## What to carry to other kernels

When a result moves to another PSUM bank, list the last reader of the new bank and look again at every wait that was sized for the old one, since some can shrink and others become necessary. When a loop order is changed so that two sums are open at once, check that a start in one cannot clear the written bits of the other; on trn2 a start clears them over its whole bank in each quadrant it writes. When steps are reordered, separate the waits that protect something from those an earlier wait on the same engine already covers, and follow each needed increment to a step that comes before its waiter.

* * *

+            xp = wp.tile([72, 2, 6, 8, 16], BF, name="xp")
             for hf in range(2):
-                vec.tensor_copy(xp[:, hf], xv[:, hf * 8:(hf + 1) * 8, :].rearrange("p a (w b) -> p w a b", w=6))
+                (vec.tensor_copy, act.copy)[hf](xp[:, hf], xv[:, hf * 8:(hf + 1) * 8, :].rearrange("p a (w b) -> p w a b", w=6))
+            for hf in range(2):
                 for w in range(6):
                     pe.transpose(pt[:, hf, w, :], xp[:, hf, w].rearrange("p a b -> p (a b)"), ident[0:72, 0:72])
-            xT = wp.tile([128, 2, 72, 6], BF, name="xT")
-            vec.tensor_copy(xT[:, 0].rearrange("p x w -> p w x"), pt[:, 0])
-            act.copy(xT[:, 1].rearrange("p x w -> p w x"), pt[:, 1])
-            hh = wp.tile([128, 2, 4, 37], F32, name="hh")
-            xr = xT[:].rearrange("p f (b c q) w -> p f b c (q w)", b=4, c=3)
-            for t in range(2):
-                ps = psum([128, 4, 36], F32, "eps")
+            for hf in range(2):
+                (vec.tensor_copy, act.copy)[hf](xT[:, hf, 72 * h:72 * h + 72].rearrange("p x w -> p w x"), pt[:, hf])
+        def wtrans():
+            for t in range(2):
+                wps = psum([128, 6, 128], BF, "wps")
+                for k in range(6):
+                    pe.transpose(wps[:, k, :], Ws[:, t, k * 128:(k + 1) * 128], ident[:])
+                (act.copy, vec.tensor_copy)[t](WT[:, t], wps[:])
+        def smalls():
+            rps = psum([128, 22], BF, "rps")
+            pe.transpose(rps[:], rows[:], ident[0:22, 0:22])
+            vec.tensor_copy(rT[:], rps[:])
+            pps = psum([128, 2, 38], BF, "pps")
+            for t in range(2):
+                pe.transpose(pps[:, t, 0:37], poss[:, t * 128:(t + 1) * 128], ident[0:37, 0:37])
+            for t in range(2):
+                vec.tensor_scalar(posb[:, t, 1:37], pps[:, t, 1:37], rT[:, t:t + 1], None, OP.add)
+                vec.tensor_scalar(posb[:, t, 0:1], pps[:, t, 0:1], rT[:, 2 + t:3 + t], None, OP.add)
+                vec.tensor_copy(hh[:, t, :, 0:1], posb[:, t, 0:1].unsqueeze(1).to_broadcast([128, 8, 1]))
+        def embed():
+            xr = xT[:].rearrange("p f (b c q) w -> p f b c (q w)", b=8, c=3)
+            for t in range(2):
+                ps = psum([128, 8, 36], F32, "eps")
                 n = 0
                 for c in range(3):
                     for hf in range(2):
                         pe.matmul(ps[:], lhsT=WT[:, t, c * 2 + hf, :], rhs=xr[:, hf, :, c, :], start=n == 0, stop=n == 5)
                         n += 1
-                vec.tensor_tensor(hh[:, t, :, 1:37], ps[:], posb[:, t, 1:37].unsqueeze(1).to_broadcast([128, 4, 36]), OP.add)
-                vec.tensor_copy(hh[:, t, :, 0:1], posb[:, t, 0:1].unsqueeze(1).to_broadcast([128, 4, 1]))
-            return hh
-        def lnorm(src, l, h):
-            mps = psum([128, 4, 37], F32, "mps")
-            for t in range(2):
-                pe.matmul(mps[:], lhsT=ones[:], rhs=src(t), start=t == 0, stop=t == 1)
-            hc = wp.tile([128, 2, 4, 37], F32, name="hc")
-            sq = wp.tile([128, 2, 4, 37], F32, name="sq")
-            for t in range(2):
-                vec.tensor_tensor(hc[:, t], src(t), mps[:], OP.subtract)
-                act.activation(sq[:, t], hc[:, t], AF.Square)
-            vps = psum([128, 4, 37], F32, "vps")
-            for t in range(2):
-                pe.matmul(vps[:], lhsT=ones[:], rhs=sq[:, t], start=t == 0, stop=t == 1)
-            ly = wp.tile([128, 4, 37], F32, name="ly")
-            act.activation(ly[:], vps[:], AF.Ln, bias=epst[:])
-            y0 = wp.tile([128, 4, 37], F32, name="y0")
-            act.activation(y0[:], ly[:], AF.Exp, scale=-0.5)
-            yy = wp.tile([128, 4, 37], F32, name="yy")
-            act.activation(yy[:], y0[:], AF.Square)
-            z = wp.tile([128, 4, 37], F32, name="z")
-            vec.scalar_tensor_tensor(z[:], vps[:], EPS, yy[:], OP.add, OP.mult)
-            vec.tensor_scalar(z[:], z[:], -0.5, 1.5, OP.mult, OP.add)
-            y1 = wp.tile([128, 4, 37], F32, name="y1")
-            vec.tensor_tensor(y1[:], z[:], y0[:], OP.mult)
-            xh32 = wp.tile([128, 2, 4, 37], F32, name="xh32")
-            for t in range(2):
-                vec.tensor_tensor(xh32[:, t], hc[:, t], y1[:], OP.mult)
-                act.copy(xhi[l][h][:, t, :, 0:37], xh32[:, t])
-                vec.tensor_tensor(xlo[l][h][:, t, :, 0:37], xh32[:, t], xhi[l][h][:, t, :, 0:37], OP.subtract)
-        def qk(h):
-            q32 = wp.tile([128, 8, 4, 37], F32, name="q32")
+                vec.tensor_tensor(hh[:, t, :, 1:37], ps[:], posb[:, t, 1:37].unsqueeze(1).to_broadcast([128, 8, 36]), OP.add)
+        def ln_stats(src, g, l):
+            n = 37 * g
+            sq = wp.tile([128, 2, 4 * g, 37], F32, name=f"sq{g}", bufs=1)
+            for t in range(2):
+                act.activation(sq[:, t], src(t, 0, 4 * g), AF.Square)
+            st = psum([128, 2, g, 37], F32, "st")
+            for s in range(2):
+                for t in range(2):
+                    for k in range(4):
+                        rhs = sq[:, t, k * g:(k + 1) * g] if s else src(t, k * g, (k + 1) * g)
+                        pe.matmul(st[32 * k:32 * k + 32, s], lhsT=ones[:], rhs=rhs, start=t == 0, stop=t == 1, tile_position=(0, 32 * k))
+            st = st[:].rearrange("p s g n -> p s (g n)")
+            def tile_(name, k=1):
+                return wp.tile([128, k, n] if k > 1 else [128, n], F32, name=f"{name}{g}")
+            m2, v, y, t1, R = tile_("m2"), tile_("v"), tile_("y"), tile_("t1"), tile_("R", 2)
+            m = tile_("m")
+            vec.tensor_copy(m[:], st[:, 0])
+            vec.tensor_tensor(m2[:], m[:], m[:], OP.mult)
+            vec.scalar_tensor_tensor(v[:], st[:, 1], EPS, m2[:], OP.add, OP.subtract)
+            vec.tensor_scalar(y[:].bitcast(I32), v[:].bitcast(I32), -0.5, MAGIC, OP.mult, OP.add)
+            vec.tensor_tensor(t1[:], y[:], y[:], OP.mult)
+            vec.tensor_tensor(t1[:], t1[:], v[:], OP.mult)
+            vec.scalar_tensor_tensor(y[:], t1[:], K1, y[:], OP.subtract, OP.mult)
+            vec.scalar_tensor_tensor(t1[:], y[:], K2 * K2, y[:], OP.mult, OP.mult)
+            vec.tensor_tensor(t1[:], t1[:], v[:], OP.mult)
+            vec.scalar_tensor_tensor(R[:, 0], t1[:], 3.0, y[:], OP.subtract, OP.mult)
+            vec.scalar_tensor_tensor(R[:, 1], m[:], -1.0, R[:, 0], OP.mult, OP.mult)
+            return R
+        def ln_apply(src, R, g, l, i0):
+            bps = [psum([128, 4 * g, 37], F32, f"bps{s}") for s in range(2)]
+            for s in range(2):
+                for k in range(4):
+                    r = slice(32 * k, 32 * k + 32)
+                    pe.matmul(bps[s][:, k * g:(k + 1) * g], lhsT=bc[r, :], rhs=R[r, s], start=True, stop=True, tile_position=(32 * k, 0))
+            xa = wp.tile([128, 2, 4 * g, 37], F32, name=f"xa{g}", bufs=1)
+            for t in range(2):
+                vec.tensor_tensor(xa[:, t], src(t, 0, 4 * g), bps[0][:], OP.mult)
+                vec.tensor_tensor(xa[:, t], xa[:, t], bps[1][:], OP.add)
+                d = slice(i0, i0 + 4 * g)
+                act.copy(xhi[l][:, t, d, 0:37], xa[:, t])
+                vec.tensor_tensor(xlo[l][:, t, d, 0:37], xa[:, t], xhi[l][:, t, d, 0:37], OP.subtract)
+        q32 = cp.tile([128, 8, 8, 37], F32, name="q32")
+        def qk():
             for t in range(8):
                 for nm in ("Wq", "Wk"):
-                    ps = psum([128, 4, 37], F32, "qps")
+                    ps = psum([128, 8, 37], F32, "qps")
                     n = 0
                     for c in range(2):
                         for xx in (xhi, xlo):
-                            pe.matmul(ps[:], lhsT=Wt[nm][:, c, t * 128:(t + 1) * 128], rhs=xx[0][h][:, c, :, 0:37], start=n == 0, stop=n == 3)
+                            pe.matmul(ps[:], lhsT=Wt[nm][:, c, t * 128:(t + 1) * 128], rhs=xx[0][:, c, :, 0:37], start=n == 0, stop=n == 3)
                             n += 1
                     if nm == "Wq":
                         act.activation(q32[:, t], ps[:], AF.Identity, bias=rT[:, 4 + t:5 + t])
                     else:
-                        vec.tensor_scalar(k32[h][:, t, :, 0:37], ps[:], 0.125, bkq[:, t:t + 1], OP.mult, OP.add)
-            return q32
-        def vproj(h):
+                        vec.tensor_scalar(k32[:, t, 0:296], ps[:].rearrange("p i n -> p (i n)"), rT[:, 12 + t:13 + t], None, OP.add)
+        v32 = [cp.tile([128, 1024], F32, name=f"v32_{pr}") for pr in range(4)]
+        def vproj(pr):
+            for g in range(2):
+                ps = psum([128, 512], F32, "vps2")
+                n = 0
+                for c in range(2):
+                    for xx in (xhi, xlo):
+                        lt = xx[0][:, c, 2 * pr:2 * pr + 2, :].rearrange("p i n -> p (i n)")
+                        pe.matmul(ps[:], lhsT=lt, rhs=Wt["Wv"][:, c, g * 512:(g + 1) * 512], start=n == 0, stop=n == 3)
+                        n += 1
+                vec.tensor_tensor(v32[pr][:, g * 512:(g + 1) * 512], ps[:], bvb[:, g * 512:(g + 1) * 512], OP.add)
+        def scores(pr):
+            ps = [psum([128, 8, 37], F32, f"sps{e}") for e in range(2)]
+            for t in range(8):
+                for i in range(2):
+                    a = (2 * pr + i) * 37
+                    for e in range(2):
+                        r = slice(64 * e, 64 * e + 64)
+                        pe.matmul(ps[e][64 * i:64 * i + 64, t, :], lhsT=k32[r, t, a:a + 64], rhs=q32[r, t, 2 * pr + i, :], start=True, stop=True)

* * *

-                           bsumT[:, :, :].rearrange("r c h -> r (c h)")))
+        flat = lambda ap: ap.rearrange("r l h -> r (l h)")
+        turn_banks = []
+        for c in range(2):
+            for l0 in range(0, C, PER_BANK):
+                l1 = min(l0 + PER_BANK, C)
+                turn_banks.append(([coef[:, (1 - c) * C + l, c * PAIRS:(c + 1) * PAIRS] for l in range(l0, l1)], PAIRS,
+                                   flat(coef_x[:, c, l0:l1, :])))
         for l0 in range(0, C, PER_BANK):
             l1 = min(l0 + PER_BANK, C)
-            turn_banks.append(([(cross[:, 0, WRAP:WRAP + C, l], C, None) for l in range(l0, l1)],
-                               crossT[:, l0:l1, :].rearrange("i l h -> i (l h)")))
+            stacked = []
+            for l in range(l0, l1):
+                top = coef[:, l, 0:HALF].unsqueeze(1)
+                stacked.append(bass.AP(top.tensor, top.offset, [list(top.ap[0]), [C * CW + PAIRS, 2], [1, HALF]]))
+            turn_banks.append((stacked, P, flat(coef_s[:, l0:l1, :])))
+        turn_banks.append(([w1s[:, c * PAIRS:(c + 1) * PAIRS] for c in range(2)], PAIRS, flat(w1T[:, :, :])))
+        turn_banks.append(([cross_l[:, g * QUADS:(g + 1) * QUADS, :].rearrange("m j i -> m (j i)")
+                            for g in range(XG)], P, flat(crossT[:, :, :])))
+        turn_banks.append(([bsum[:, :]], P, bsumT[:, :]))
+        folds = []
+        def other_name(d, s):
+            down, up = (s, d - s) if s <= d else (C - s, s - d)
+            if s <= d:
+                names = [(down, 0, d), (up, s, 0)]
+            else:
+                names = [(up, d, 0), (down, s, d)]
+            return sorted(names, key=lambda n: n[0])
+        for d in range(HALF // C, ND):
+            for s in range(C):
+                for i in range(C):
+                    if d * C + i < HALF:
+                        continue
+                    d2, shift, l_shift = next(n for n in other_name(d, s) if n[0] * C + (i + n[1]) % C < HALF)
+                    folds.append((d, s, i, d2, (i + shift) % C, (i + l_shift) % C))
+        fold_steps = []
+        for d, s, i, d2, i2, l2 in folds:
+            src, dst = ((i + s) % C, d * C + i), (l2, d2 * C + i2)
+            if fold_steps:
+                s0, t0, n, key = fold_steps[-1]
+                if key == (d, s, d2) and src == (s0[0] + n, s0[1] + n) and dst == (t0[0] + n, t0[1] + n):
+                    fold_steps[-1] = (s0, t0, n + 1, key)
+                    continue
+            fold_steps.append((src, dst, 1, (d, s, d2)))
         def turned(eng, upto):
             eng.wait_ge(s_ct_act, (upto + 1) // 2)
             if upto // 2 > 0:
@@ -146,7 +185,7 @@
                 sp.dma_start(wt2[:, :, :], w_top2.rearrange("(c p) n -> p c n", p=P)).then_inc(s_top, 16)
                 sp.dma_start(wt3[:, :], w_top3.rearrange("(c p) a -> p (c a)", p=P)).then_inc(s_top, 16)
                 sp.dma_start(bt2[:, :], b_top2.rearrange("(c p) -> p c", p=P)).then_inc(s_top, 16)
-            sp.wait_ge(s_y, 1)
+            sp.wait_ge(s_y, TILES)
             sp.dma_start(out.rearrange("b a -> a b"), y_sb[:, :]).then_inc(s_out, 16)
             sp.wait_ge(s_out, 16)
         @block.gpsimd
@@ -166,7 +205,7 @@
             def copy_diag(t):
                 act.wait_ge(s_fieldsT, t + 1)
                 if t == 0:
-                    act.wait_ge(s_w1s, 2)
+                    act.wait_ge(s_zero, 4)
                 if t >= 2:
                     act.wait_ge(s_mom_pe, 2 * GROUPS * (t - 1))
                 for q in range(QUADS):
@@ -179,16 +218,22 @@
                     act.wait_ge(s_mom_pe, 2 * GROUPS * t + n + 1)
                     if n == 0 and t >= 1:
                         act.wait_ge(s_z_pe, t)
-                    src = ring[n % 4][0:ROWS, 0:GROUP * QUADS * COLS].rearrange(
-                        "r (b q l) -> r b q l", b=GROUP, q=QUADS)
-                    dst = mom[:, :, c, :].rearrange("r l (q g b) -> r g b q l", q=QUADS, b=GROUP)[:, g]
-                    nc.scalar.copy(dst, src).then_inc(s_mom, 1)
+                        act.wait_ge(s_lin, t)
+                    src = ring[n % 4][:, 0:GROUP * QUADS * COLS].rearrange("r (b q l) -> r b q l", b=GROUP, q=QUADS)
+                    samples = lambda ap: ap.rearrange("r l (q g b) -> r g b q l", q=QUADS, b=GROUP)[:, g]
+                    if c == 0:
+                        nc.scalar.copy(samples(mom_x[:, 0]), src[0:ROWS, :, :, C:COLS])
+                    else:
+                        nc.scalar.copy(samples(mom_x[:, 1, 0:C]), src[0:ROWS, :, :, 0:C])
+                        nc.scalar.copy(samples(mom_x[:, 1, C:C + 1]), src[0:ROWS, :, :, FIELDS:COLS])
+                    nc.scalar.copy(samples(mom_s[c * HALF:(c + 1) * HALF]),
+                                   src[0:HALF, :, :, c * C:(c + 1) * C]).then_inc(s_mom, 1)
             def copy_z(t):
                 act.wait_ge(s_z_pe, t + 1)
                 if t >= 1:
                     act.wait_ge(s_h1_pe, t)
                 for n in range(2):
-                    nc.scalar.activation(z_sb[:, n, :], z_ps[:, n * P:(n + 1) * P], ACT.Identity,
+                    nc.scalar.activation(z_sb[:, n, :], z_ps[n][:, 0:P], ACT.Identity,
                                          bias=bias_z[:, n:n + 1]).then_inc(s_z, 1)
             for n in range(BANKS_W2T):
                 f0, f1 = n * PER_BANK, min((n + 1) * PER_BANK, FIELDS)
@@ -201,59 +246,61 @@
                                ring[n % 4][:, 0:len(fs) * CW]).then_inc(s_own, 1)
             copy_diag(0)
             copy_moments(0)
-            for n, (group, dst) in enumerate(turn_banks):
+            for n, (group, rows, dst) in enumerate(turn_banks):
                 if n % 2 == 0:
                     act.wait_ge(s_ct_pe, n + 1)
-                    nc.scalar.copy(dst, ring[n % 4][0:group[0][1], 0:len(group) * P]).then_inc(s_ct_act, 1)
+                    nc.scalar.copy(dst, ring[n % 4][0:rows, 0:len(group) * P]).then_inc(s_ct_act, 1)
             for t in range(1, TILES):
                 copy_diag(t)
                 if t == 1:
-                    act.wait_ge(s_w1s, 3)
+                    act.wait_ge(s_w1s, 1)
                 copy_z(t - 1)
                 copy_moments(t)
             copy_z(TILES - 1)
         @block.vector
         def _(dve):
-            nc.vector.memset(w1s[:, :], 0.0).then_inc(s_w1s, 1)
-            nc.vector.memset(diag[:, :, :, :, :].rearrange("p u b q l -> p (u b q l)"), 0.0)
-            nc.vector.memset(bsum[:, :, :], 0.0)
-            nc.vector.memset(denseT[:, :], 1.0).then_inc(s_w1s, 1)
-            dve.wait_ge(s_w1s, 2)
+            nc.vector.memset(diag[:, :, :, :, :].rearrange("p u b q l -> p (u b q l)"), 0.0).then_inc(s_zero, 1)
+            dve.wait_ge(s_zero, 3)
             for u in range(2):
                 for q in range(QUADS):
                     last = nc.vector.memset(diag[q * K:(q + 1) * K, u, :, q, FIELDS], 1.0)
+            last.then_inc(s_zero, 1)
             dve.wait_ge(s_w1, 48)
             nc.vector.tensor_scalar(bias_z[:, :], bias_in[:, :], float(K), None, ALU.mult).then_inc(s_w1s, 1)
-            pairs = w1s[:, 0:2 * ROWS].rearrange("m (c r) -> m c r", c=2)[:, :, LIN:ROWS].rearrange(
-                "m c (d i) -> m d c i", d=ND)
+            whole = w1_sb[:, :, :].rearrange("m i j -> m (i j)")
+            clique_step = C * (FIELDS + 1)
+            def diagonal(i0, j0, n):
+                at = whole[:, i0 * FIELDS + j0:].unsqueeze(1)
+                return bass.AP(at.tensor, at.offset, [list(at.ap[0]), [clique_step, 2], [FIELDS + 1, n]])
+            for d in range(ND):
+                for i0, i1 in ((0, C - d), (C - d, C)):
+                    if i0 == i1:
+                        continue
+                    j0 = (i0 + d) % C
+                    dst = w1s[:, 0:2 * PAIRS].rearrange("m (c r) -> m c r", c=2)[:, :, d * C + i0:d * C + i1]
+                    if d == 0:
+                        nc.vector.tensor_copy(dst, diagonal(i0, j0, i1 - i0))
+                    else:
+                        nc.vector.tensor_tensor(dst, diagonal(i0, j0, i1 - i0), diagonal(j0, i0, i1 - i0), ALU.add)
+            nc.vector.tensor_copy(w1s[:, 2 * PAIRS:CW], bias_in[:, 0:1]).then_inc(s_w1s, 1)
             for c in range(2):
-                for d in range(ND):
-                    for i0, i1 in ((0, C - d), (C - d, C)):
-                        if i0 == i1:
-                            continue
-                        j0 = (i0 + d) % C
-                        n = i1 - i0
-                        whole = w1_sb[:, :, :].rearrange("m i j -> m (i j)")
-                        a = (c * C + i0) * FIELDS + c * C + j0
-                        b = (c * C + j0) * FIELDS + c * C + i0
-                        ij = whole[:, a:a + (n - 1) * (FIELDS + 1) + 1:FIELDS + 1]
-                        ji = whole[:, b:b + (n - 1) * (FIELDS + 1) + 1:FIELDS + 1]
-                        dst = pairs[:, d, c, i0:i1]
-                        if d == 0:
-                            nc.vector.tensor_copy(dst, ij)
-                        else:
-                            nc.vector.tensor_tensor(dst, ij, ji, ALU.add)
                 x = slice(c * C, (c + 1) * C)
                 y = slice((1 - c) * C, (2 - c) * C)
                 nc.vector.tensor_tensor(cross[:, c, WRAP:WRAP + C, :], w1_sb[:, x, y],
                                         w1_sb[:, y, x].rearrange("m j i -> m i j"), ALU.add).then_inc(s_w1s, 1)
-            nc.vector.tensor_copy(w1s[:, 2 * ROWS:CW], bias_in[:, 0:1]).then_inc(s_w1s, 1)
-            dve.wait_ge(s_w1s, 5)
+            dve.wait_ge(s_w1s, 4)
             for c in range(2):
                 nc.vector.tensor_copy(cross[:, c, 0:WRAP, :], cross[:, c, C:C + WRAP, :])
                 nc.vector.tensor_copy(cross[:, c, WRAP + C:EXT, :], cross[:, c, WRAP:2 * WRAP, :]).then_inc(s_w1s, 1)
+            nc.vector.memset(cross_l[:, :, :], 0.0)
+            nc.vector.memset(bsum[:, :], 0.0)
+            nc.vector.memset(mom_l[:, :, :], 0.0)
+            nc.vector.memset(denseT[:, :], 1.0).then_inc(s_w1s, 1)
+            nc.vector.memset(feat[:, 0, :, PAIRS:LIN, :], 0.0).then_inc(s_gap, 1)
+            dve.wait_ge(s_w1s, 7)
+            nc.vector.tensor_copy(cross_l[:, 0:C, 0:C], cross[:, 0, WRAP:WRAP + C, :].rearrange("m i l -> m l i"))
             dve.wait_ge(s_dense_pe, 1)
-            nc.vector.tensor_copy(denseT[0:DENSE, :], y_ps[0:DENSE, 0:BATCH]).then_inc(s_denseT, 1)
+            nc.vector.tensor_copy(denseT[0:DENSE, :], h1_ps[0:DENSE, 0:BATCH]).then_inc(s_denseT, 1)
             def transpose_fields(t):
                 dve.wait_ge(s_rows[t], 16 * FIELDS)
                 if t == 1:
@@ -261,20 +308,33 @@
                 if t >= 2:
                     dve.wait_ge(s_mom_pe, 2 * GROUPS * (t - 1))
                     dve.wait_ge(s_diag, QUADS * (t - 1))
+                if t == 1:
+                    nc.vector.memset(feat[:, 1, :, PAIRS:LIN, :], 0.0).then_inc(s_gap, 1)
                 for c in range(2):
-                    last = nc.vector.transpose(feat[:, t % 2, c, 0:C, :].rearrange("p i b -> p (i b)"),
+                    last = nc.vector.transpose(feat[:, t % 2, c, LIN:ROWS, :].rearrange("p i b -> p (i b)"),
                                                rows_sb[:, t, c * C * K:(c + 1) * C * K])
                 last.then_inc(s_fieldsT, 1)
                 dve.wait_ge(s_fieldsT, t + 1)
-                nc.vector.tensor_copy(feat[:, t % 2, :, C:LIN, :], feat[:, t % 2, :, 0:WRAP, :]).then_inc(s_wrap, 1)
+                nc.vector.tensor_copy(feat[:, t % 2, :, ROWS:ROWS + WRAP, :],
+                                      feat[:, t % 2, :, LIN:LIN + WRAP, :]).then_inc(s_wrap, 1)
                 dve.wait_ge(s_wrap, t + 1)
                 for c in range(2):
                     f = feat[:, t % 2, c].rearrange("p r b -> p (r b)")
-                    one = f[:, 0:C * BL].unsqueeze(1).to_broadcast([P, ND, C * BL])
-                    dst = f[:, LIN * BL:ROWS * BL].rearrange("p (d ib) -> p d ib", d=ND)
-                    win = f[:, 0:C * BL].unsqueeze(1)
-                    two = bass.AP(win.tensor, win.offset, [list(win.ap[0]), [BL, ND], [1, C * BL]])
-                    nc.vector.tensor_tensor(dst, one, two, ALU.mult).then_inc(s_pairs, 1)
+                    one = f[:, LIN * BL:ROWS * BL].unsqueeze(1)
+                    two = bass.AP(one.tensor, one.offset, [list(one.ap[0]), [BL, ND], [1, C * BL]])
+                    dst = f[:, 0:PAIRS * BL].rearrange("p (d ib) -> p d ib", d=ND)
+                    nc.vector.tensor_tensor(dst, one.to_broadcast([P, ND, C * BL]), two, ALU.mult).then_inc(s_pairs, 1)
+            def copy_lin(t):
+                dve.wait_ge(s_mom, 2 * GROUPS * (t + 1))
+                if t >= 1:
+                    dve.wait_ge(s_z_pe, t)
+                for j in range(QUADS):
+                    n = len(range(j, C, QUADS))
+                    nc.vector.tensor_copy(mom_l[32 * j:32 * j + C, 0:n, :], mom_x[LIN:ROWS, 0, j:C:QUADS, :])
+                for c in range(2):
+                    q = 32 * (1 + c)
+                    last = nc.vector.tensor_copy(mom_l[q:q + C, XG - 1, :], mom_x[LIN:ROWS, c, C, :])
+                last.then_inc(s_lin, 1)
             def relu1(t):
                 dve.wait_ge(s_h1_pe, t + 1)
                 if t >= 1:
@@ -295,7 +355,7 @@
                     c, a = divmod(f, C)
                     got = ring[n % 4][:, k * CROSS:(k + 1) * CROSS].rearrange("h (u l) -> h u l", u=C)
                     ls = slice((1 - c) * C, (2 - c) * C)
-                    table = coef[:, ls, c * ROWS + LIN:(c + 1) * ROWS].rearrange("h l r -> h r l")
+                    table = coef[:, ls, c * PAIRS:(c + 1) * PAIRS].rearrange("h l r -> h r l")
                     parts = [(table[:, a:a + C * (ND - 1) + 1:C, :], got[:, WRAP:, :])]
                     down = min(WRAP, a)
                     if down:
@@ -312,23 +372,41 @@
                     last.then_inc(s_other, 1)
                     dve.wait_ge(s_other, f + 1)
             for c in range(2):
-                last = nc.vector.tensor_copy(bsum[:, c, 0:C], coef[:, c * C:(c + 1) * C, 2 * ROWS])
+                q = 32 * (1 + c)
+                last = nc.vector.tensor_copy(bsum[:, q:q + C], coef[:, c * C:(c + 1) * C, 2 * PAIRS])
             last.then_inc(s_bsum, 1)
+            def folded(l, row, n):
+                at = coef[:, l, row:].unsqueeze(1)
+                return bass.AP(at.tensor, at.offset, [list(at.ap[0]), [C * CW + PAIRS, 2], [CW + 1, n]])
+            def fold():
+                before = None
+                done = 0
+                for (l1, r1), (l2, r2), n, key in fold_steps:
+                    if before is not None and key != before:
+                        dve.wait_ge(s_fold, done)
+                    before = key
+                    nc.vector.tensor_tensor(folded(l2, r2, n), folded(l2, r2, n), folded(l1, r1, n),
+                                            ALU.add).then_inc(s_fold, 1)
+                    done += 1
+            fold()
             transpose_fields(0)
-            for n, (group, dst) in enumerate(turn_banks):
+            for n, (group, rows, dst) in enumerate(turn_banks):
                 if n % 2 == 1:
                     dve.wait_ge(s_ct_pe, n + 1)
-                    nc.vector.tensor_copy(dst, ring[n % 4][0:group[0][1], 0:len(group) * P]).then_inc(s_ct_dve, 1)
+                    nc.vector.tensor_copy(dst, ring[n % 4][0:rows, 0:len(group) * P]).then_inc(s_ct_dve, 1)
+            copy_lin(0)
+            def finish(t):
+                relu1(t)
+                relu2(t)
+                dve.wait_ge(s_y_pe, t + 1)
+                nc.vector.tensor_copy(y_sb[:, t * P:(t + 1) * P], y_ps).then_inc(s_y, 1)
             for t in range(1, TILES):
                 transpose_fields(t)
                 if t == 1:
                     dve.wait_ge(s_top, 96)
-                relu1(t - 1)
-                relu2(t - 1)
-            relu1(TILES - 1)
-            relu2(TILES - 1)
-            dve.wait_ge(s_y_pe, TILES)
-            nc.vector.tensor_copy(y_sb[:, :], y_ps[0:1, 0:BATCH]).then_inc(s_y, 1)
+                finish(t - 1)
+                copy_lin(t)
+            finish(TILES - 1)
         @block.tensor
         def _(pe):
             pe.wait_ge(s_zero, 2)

YOUR TASK – Both end lines included, restate word for word the lines above from the line with "dve.wait_ge(s_ct_pe, n +" to the line with "pe.wait_ge(s_zero, 2)", and nothing else.

WRITTEN RESPONSE –
                     dve.wait_ge(s_ct_pe, n + 1)
-                    nc.vector.tensor_copy(dst, ring[n % 4][0:group[0][1], 0:len(group) * P]).then_inc(s_ct_dve, 1)
+                    nc.vector.tensor_copy(dst, ring[n % 4][0:rows, 0:len(group) * P]).then_inc(s_ct_dve, 1)
+            copy_lin(0)
+            def finish(t):
+                relu1(t)
+                relu2(t)
+                dve.wait_ge(s_y_pe, t + 1)
+                nc.vector.tensor_copy(y_sb[:, t * P:(t + 1) * P], y_ps).then_inc(s_y, 1)
             for t in range(1, TILES):
                 transpose_fields(t)
                 if t == 1:
                     dve.wait_ge(s_top, 96)
-                relu1(t - 1)
-                relu2(t - 1)
-            relu1(TILES - 1)
-            relu2(TILES - 1)
-            dve.wait_ge(s_y_pe, TILES)
-            nc.vector.tensor_copy(y_sb[:, :], y_ps[0:1, 0:BATCH]).then_inc(s_y, 1)
+                finish(t - 1)
+                copy_lin(t)
+            finish(TILES - 1)
         @block.tensor
         def _(pe):
             pe.wait_ge(s_zero, 2)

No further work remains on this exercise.